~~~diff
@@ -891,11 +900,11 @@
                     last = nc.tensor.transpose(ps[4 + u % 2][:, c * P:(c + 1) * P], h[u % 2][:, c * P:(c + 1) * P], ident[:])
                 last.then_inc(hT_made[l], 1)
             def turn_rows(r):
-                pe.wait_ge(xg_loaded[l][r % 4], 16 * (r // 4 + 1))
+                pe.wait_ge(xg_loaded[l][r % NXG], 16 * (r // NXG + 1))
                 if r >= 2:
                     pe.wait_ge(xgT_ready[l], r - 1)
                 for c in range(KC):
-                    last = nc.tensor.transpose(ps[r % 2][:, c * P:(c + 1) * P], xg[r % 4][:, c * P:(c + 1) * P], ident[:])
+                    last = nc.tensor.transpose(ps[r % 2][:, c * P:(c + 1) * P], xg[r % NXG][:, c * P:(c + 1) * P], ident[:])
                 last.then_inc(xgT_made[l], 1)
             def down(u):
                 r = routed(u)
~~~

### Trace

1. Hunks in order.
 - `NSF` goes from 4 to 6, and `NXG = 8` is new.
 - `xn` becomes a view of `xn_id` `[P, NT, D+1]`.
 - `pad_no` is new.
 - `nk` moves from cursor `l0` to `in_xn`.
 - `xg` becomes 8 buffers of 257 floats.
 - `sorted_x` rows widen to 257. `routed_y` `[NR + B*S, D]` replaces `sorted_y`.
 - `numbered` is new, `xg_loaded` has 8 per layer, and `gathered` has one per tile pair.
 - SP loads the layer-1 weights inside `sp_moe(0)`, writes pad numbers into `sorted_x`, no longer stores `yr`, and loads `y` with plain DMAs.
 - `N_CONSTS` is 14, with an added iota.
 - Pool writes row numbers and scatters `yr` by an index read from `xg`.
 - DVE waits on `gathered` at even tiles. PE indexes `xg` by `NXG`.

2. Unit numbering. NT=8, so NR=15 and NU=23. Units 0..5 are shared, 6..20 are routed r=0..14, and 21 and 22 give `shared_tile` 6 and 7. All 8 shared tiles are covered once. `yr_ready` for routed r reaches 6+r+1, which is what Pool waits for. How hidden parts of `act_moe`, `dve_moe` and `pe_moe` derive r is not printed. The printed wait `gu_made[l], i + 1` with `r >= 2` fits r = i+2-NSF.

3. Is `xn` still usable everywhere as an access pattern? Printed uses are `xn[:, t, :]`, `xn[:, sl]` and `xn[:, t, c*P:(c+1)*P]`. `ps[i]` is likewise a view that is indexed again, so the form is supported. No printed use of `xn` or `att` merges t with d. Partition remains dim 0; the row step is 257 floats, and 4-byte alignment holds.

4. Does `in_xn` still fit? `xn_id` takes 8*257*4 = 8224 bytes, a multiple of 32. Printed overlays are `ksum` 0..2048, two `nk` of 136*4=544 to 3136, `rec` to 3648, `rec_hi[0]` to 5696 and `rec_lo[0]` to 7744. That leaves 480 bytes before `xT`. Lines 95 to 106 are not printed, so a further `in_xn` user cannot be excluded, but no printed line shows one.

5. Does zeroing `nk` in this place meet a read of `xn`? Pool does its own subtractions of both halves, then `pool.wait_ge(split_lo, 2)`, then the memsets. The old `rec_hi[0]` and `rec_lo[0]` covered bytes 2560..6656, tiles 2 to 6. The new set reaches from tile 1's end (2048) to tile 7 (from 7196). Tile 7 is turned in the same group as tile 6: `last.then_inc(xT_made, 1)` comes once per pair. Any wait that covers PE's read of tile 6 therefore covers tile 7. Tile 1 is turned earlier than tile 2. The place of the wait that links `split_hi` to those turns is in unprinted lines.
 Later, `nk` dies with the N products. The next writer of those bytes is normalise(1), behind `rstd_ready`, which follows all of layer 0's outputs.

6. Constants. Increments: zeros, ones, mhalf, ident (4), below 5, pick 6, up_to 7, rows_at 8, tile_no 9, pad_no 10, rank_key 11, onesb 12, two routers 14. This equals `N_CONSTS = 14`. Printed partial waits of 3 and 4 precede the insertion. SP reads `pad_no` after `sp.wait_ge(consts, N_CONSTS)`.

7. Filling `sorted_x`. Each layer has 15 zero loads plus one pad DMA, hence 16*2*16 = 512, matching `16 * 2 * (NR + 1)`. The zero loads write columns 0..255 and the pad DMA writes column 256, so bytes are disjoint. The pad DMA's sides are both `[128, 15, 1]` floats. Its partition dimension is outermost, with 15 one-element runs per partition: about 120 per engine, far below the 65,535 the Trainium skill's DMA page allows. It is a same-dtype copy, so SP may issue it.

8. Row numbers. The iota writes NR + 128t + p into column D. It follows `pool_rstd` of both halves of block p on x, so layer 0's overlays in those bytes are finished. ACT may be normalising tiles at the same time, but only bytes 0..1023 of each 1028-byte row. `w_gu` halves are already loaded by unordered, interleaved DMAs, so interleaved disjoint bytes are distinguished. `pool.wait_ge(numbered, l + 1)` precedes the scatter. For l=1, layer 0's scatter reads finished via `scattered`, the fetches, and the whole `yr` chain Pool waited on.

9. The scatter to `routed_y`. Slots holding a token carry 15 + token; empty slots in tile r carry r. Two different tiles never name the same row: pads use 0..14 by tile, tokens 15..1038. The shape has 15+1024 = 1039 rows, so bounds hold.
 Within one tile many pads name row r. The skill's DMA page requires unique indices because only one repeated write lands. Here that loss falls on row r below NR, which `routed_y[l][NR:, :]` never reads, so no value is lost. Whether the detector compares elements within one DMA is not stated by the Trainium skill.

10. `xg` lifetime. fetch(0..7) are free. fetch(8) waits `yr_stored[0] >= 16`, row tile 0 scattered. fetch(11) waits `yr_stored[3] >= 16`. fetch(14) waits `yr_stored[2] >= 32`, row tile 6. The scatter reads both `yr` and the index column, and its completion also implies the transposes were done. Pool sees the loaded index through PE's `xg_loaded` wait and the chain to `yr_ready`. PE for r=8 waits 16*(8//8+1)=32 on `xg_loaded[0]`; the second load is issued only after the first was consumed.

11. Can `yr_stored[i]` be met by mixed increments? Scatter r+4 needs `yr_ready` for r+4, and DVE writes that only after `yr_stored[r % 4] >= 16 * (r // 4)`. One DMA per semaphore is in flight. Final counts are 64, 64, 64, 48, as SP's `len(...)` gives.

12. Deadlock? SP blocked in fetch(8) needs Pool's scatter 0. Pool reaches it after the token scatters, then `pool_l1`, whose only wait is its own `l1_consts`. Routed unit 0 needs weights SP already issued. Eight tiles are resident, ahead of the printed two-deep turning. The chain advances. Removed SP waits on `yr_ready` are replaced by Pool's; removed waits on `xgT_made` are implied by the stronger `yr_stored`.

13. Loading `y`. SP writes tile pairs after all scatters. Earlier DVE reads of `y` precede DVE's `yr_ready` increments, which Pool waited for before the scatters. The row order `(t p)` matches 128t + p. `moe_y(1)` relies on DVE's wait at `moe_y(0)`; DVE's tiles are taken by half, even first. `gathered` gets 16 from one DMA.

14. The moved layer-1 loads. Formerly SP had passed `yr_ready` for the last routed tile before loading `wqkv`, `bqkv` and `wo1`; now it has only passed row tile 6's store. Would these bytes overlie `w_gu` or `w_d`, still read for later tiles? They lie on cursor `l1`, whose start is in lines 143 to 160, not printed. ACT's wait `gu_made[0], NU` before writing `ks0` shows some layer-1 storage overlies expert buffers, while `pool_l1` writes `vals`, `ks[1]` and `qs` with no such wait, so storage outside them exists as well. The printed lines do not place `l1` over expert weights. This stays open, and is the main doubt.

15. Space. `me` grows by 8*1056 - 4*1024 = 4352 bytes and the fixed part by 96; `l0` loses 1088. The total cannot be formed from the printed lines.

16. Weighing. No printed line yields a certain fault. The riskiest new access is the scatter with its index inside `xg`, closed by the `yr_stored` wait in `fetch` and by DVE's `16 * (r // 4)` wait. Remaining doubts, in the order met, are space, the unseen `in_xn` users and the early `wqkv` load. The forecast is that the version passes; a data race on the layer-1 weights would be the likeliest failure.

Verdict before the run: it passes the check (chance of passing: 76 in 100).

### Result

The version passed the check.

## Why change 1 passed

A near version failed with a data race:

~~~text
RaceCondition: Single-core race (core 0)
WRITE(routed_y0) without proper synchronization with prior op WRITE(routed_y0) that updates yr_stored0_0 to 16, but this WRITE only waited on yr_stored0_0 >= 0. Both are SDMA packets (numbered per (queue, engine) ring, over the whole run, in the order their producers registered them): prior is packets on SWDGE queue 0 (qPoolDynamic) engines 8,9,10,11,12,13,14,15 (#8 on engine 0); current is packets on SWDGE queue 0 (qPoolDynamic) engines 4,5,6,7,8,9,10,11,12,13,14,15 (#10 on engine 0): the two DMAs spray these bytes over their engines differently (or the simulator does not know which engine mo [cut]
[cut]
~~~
■ ■ ■ ■
## Problem
In the records, locate each line holding the string "iota" and copy it.

## Result for this task
 - `N_CONSTS` is 14, with an added iota.
8. Row numbers. The iota writes NR + 128t + p into column D. It follows `pool_rstd` of both halves of block p on x, so layer 0's overlays in those bytes are finished. ACT may be normalising tiles at the same time, but only bytes 0..1023 of each 1028-byte row. `w_gu` halves are already loaded by unordered, interleaved DMAs, so interleaved disjoint bytes are distinguished. `pool.wait_ge(numbered, l + 1)` precedes the scatter. For l=1, layer 0's scatter reads finished via `scattered`, the fetches, and the whole `yr` chain Pool waited on.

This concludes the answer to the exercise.